Tip and Tricks for Shiny Apps from the useR! 2016 Conference

Jun 30, 2016

Bay area R users were lucky to have to have the annual useR! conference in their back yard this week. Stanford hosted this year's conference, which is the largest R meeting in the country featuring four days of workshops, keynotes, and presentations. The popularity of this event is evident not only by the more than 700 attendees, but also by the fact that these 700 were the lucky ones! Conference registration maxed out weeks before the registration deadline and many others had to be turned away.

I attended a half-day workshop on Effective Shiny Programming by Joe Cheng, the CTO of RStudio and creator of Shiny. If you haven't already heard of Shiny, this amazing package allows R users to turn their R scripts into an application complete with a GUI that can be either run locally or online. As one of the attendees aptly remarked during the Q&A session, Shiny has been a 'game changer' for the R community. I use Shiny to provide a GUI for certain functions in my R package T-LoCoH that analyzes animal movement.

In his presentation, Cheng described conceptually how reactive programming works in Shiny. Shiny's default behavior is to automatically re-run scripts any time the user changes an input value through something like a slider. This works fine for simple tasks, but can slow down an app visibly and unnecessarily if data crunching takes more than a millisecond. Reactive programming lets you control when things are updated in a Shiny app.

Cheng explained how and when to use the main two types of objects that control reactivity. 'Reactive' objects (e.g., created with reactive(), reactiveValue(), reactiveEvent()) return values, are cached, and lazy (only called when needed). 'Observers', on the other hand, are eager (run when programmed to, even if they're not necessary for example if an output is not visible), never cached, and don't return values. Unless we need to precisely control when something is run, Cheng cautioned, we should use reactive objects which gives Shiny the power to decide when a value needs to be updated (and Shiny is generally better at doing this than programmers, especially as an app evolves). Observers are often used to respond to 'events' such as a button click. For more info on reactive programming, see 'How to customize reactions' in RStudio's excellent Shiny tutorial.

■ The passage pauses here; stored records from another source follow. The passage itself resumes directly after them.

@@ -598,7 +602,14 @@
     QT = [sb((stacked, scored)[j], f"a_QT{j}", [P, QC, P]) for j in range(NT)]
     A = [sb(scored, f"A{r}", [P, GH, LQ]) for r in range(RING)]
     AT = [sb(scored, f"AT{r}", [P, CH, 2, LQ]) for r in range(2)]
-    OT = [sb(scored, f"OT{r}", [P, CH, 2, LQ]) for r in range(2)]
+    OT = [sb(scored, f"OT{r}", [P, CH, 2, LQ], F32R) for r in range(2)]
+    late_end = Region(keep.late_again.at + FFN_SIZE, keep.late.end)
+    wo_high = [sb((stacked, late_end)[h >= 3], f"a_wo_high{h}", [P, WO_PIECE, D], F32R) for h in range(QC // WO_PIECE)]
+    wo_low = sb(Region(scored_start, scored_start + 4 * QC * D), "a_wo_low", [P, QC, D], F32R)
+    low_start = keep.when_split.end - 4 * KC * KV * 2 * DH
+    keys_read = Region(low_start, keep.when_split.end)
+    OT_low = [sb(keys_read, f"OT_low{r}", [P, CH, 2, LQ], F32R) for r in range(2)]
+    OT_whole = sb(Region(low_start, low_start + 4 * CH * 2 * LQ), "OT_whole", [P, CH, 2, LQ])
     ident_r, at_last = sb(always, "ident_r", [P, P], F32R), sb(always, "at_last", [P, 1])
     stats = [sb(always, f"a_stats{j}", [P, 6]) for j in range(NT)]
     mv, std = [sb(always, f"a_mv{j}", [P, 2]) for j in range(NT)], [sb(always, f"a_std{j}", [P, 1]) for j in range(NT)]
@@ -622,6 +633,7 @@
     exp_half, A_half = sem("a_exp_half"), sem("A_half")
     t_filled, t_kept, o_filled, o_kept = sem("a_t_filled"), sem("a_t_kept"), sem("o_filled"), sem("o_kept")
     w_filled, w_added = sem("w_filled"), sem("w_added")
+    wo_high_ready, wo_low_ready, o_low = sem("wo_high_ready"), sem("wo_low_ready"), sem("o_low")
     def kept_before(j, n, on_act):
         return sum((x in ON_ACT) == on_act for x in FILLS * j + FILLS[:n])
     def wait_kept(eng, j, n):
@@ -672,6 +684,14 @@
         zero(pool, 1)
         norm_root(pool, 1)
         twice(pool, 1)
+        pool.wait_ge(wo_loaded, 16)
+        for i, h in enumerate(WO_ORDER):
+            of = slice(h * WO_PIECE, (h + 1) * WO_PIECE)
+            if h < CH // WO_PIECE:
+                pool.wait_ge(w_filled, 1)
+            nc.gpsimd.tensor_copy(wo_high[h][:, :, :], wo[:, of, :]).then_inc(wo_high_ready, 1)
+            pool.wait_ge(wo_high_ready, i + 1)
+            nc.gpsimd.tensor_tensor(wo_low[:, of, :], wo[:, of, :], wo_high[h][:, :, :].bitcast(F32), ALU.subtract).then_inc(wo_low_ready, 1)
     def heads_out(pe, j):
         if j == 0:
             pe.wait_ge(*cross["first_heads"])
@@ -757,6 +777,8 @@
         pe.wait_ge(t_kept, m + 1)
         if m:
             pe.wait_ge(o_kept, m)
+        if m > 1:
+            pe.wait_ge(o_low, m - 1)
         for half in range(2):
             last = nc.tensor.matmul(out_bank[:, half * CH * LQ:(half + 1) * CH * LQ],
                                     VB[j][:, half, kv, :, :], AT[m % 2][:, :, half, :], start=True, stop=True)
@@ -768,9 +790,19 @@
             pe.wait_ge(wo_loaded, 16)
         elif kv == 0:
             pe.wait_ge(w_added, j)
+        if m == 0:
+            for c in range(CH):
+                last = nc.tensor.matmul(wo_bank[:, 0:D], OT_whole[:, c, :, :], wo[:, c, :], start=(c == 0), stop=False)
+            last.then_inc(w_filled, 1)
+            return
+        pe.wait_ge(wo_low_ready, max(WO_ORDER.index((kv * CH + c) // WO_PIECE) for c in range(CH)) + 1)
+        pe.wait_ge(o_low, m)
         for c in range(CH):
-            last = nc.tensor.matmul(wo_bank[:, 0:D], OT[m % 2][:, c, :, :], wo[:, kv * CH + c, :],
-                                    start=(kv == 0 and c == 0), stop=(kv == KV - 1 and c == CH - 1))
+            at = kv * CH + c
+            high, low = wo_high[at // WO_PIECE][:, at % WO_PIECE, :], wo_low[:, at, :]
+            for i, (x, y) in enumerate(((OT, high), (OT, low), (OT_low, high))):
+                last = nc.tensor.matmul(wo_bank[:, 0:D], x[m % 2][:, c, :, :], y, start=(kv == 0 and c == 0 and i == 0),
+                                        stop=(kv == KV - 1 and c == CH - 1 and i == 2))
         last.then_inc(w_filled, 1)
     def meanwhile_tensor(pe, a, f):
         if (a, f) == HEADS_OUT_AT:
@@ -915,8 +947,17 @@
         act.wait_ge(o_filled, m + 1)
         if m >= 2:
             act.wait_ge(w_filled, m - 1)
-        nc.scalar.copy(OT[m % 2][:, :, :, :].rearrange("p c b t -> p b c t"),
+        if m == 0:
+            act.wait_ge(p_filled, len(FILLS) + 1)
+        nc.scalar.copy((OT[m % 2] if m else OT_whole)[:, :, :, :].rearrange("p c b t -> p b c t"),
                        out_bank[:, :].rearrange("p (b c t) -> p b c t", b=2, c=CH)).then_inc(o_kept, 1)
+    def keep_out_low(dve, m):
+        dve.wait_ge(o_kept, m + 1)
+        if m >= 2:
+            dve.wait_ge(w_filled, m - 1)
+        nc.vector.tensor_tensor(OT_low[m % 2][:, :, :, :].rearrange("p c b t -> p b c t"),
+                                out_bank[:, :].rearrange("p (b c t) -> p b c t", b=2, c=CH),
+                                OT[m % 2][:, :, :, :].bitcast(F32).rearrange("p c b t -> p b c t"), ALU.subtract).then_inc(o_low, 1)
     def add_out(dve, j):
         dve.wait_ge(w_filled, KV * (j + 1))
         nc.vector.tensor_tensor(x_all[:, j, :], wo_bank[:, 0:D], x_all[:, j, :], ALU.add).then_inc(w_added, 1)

Cheng also gave a preview of some new features in the next release of Shiny, which should be out later this summer. One of the most exciting new features is the ability to record the 'state' of a Shiny app within the URL (so for example you can restore the position of sliders and other inputs). There will also be improved security for making database connections, and a new function (req()) which will make it a lot easier to check if all the required inputs from the user have been entered.

In a future post, I'll discuss the use of Shiny as a web GIS tool, how techniques like reactive programming offer capabilities to create powerful and flexible web applications, and when you might want to use a Shiny application instead of a more packaged web GIS tool like ArcGIS Online or CartoDB.